IP(Internet Protocol)には、IPv4とIPv6の2種類がある。どちらのバージョンも、IPパケットは「IPヘッダー」と「データ部」という2つの部分で構成されている。
IPヘッダーはIPパケットを目的の場所に届けるための宛先ラベルに相当する部分、データ部はアプリケーションのデータを含むTCP(Transmission Control Protocol)セグメントなどが格納される部分だ。
通信に必要な情報を格納
IPヘッダーには、IPパケットの宛先や送信元を示すIPアドレスが含まれている。IPアドレスは、インターネットや企業ネットワーク内での機器の場所を表す情報だ。ネットワーク機器ごとに異なるIPアドレスが割り当てられる。

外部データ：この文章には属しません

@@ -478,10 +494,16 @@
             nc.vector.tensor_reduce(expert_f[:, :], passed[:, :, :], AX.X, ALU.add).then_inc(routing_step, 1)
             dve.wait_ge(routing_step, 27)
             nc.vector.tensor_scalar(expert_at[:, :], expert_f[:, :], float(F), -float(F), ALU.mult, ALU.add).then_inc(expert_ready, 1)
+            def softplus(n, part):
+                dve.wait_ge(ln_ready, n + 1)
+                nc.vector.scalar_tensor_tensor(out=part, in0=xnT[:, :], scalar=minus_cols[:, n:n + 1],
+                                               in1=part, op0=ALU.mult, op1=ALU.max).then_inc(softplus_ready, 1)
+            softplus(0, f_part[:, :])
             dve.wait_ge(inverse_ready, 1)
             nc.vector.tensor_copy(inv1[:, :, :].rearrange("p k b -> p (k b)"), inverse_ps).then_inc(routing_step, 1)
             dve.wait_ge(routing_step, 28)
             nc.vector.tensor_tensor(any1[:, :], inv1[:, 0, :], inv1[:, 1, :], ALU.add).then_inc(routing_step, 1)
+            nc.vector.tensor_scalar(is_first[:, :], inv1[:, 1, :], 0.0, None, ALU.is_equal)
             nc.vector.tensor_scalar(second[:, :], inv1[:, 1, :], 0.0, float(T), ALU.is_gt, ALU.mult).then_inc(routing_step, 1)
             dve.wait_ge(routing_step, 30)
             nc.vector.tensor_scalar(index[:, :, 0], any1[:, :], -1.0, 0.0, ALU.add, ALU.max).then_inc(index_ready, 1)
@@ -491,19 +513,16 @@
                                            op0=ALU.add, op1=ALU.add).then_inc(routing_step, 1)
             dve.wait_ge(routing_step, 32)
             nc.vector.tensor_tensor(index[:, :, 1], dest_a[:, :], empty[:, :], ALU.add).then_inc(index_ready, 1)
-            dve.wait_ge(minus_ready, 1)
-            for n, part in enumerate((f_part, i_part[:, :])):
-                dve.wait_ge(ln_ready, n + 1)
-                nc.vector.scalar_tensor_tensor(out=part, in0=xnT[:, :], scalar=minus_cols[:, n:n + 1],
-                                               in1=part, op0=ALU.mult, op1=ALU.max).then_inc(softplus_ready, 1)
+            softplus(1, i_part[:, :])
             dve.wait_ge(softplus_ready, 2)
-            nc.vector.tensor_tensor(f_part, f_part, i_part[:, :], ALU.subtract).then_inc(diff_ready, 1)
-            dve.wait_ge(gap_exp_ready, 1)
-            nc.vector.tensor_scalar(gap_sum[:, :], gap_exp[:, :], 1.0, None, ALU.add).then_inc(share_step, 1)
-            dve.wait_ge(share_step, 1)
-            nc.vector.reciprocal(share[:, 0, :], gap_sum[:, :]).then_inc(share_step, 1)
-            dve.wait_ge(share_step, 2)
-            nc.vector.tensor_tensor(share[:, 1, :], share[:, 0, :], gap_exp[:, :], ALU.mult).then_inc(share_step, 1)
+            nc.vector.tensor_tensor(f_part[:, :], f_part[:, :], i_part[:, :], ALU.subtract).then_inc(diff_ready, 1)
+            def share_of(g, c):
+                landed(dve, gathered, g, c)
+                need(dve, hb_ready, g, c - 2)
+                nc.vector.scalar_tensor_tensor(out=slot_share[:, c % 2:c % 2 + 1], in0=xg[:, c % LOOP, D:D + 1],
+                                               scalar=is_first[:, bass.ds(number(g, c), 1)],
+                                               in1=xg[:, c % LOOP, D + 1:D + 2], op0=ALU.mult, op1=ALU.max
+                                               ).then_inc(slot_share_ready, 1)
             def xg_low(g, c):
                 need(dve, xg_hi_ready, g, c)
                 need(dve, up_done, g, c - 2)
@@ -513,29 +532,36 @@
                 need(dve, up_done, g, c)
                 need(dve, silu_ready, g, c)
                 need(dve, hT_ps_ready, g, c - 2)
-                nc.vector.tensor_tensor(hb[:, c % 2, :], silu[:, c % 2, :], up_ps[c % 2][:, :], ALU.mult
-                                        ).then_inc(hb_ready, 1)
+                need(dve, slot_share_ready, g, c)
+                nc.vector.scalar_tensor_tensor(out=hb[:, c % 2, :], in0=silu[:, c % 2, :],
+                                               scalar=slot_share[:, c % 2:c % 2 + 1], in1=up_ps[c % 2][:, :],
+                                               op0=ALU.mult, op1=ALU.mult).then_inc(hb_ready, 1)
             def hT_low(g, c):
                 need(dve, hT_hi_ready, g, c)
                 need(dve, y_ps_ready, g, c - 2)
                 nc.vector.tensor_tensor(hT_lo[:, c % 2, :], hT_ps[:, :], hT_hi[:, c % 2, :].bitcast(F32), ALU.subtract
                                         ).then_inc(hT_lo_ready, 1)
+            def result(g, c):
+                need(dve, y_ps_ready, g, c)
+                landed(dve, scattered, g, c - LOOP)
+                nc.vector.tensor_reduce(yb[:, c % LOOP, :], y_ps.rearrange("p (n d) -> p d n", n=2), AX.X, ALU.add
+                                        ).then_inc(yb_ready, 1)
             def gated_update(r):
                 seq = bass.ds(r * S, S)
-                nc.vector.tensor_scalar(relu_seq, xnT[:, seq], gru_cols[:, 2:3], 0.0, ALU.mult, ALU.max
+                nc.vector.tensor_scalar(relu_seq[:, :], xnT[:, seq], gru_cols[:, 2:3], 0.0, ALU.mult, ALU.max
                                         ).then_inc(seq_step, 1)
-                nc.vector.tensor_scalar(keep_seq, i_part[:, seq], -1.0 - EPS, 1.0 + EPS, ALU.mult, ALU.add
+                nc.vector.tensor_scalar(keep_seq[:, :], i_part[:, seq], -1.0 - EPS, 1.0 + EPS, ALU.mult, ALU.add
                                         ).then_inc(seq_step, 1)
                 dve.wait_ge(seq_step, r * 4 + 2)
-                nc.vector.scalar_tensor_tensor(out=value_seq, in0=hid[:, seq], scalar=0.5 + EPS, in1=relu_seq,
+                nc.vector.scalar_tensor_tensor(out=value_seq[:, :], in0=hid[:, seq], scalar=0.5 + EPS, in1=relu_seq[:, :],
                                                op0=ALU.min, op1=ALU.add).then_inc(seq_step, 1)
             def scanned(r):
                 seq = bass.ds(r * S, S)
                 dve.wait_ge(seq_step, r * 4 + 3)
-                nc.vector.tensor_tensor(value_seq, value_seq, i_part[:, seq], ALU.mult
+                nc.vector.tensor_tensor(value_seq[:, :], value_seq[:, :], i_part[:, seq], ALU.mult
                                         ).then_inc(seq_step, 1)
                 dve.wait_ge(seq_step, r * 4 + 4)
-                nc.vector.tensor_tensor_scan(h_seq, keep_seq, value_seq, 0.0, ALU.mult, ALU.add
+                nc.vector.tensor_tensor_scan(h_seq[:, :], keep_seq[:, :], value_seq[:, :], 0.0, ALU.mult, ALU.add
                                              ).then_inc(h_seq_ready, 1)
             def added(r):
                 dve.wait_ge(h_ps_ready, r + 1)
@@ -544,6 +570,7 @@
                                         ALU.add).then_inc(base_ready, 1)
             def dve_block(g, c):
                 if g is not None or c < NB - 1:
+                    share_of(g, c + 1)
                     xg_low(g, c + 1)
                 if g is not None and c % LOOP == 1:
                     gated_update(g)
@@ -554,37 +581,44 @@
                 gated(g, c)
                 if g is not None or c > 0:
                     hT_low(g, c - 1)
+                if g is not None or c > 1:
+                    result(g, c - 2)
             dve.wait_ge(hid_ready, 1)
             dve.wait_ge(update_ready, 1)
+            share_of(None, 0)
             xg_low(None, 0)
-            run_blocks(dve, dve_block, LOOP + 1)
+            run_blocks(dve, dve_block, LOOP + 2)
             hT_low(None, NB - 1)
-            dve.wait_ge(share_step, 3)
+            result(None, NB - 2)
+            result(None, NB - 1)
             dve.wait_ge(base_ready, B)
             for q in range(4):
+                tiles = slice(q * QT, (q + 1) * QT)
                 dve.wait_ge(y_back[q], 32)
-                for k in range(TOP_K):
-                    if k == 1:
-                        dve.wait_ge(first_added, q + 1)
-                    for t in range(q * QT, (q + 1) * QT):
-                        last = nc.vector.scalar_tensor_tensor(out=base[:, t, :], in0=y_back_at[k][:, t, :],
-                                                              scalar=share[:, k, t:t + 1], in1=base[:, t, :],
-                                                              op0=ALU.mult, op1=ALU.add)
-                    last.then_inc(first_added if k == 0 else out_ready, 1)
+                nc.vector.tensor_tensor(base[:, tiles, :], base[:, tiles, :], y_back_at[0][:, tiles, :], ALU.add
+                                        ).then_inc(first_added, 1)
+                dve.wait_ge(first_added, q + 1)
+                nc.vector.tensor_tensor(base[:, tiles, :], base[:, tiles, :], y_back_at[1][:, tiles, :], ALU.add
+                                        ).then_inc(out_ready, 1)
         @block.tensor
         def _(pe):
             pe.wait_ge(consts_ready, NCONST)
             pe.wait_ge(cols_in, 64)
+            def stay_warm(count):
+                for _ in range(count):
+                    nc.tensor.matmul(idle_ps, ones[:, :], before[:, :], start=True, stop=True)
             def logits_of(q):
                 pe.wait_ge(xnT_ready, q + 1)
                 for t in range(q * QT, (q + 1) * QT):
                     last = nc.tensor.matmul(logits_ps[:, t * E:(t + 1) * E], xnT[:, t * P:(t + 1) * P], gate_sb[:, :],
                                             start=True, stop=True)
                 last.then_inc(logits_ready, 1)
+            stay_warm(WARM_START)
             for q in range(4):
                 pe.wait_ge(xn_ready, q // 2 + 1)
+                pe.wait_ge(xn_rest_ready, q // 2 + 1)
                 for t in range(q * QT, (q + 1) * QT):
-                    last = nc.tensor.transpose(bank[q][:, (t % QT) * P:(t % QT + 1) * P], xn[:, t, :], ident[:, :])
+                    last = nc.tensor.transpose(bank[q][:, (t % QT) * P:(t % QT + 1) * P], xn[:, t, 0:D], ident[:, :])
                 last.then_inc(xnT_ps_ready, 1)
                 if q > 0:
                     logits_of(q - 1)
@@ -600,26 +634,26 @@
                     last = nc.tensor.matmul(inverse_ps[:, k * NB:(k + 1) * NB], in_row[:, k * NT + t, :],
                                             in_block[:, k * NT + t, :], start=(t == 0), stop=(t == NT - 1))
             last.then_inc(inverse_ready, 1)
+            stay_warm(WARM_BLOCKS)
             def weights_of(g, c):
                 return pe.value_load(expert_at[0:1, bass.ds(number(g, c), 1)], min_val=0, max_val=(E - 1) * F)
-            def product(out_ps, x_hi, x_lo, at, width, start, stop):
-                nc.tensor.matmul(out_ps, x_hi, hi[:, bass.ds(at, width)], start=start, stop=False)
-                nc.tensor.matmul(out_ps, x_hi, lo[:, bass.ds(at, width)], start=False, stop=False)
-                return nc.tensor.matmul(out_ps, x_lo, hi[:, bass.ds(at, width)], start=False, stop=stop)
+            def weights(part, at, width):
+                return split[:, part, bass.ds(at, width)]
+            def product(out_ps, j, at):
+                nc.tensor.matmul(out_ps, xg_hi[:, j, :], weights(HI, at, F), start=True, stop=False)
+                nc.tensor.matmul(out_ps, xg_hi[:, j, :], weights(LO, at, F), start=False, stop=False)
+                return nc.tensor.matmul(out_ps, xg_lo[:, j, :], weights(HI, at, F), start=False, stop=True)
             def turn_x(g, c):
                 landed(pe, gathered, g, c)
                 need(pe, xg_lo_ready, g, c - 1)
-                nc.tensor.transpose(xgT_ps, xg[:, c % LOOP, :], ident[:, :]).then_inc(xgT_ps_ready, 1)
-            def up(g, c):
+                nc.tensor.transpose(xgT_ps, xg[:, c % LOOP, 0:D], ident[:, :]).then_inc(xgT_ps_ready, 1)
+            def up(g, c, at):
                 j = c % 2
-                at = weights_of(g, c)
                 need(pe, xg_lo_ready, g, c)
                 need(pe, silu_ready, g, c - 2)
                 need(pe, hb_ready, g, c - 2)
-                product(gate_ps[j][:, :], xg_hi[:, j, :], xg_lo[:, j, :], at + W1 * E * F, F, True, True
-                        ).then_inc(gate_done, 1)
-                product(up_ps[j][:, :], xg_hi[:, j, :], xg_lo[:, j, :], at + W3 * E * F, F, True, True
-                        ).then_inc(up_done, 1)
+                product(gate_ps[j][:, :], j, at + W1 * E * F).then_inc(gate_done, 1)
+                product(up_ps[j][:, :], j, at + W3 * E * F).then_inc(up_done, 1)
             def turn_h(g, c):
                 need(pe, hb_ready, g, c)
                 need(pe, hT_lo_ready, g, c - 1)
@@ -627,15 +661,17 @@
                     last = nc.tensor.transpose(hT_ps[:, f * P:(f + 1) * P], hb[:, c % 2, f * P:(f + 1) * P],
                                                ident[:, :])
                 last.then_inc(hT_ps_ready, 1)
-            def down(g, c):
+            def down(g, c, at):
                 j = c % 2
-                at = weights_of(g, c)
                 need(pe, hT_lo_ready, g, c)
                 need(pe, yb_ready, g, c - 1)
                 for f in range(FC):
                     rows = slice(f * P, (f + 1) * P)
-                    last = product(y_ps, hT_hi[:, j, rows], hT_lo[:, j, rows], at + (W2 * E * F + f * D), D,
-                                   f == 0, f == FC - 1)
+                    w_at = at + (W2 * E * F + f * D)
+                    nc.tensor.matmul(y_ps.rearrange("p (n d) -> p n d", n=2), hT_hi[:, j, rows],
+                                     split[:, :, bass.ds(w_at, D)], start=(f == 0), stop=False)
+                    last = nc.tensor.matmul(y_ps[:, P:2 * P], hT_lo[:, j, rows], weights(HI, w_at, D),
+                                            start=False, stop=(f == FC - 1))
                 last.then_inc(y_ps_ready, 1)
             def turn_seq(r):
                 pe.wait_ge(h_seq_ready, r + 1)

宛先IPアドレスは、IPパケットを届ける相手の機器を示す。送信元IPアドレスは、IPパケットを送り出す機器を示す情報だ。宛先の機器が、受信したIPパケットに対して返信するときなどに使われる。
IPヘッダーには、IPアドレス以外にも様々な情報が含まれている。例えば、「バージョン」はIPのバージョンを表す情報だ。IPv4であれば「4(2進数で『0100』)」、IPv6だと「6(2進数で『0110』)」という値が入る。

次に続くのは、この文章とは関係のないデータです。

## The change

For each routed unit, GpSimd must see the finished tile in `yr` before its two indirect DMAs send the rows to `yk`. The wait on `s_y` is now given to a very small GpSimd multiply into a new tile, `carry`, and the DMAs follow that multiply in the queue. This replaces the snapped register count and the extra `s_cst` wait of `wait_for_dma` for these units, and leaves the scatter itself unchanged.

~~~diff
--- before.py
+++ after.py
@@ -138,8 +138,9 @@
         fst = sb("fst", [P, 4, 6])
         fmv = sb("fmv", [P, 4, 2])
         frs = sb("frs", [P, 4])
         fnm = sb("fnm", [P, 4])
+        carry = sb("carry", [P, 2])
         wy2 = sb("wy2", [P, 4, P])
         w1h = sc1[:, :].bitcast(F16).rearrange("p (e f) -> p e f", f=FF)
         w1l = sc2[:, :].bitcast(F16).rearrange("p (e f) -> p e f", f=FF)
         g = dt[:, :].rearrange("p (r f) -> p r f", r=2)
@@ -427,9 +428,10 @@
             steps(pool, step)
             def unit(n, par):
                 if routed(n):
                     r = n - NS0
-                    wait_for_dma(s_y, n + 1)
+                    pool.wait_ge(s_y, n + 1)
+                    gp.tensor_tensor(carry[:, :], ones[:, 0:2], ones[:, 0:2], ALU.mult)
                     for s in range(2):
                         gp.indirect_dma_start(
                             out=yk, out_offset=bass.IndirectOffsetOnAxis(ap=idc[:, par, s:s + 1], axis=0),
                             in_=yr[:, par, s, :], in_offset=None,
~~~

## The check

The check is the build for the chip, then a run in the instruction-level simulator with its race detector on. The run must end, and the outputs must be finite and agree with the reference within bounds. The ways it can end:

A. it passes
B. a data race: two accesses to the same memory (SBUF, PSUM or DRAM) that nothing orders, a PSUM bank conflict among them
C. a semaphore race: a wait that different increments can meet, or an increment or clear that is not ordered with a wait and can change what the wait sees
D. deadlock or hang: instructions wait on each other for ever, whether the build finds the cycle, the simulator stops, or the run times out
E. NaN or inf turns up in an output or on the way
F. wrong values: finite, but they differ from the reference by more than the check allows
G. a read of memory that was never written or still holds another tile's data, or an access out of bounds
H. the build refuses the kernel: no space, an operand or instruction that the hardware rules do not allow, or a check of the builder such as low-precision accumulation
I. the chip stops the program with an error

「TTL(Time To Live)(IPv6での名称は『ホップリミット』)」は、IPパケットの最大転送数を示す値だ。インターネットでは、ネットワークとネットワークを「ルーター」という装置で接続する。ルーターがIPパケットを転送することで、ネットワーク越しの通信が可能になる。ルーターがIPパケットを転送するたびにTTLの値が1ずつ減少し、0になるとそのIPパケットは破棄される。
IPv4は32ビットの数字列
IPヘッダーの中でも重要な役割を担う、IPアドレスについて詳しく見ていこう。IPアドレスはIPv4とIPv6で表記が異なる。IPv4のIPアドレスは32ビットの数字列で表す。2進数では0と1が32個並ぶビット列だ。ただし、2進数だと人間には分かりにくい。そこで8桁ずつピリオドで区切り、10進数に変換して表記するのが一般的だ。この区切り部分をオクテットと呼ぶ。

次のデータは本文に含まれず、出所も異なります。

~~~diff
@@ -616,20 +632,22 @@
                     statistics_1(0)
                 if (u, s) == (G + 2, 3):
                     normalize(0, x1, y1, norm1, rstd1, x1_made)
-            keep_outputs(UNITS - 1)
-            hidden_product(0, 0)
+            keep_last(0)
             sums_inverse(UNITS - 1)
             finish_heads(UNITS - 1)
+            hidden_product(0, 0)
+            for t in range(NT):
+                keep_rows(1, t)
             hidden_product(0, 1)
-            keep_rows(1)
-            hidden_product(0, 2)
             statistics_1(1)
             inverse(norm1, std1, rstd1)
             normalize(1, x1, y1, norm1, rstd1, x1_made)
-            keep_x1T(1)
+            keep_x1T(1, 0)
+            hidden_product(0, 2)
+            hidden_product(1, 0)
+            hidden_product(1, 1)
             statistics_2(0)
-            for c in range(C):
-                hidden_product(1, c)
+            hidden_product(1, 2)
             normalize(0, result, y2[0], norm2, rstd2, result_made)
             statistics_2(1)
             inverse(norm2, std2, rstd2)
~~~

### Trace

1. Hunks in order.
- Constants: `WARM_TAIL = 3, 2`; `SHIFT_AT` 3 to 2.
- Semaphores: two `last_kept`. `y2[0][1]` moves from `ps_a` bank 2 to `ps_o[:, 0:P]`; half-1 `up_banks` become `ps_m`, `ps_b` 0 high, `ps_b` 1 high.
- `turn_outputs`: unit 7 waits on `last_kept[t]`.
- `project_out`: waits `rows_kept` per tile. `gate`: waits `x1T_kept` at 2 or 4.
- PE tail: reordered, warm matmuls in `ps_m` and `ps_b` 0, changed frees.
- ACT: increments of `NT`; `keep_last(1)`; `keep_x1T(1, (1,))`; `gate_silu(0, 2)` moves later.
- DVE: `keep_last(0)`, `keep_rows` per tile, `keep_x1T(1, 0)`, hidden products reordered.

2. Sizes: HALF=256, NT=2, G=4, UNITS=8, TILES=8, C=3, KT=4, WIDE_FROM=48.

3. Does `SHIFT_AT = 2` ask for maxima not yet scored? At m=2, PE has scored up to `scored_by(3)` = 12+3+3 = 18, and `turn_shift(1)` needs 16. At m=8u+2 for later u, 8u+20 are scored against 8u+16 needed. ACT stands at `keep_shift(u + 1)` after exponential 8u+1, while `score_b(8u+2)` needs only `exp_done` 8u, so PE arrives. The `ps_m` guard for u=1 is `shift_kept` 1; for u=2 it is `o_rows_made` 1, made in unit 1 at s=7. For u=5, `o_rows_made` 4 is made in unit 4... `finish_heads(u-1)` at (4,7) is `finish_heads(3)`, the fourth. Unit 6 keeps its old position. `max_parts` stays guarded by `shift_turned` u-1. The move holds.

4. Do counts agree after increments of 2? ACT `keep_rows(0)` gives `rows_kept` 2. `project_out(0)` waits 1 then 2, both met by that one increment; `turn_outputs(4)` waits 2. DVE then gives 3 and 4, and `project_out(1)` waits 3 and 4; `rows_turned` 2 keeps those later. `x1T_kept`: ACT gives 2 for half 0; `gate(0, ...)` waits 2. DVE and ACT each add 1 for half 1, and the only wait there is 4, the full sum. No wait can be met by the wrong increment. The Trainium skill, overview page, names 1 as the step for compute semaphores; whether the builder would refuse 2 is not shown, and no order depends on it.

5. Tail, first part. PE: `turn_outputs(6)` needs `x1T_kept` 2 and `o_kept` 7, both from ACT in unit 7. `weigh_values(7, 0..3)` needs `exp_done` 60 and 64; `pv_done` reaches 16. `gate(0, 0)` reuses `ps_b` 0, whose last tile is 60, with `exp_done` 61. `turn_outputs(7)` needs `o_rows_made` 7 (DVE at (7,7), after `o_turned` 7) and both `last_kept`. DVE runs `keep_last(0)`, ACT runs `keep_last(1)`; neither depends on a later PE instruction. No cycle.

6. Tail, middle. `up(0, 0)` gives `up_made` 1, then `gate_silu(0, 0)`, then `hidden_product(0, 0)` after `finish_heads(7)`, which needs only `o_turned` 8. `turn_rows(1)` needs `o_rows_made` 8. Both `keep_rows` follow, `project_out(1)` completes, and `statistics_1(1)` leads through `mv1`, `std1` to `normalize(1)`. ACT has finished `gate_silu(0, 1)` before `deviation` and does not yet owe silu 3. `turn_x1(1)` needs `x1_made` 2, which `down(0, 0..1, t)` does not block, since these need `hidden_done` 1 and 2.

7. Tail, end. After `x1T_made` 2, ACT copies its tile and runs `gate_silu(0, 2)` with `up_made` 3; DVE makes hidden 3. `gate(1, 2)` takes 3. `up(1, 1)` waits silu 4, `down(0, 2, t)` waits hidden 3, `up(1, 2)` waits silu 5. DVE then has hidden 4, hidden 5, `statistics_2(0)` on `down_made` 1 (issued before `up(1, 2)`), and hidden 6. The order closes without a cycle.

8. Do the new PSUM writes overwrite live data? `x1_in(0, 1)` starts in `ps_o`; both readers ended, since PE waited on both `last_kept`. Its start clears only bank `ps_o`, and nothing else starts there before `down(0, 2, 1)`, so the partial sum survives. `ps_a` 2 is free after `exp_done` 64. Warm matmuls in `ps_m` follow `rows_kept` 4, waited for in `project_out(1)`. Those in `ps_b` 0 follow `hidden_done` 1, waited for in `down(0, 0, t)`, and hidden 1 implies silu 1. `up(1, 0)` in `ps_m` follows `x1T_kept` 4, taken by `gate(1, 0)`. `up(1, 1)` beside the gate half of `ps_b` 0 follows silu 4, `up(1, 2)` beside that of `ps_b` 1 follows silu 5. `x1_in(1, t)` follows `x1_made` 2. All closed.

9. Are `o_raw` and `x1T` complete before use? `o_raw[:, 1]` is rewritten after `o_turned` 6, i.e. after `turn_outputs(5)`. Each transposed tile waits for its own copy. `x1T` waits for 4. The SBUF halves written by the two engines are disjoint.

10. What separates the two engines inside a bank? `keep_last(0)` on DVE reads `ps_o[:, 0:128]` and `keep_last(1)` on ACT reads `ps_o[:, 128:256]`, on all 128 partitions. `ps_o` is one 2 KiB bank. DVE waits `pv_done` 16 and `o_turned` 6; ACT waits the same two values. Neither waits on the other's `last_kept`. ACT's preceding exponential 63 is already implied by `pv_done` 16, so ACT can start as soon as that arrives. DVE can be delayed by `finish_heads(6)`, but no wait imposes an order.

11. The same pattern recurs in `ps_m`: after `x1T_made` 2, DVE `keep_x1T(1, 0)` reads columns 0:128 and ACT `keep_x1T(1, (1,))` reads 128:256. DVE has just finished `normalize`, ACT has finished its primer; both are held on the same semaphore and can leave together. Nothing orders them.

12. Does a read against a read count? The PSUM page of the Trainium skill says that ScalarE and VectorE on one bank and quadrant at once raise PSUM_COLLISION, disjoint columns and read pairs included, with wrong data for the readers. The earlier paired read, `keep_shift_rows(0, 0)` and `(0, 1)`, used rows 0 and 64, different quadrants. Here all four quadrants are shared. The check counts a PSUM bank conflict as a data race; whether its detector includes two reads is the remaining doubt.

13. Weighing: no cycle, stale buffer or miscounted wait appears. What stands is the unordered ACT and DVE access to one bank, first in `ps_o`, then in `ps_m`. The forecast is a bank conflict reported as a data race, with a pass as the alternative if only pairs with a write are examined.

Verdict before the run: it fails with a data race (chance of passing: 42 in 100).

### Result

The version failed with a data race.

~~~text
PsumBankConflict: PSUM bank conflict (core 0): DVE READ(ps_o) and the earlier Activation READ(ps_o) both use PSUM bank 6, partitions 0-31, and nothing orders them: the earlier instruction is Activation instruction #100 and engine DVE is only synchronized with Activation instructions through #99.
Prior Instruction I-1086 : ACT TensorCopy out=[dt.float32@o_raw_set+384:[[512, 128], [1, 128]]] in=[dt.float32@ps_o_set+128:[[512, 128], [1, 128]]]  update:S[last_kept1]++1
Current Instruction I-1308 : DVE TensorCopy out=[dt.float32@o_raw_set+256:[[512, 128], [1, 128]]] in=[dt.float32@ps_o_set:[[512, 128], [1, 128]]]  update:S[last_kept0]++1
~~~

例えば、「11000000101010000000000000000001」というIPアドレスを「11000000.10101000.00000000.00000001」と区切り、それぞれを10進数に変換して「192.168.0.1」と表記する。
IPv4アドレスは、ネットワークを識別するための「ネットワーク部」と、ネットワーク上の端末を識別するための「ホスト部」から成る。住所で例えると前者は都道府県市町村、ホスト部は番地に当たる。ネットワーク部の長さは固定ではないので、IPアドレスだけではどこまでがネットワーク部なのかが分からない。そこでサブネットマスクを使って、ネットワーク部の範囲を占めす。
サブネットマスクは、IPアドレスと同じく32ビットの数字列で表す。IPアドレスのネットワーク部のビットを「1」、ホスト部の部分を「0」にする。2進数では分かりにくいので、IPアドレスと同様に8桁ずつ区切って10進数で表記することが多い。
例えば、ネットワーク部が24ビットのサブネットマスクは「255.255.255.0」になる。IPアドレスの後ろに「/24」とネットワーク部のビット数を付記する方法もある。プレフィックス表記やCIDR(Classless Inter-Domain Routing)表記と呼ばれる。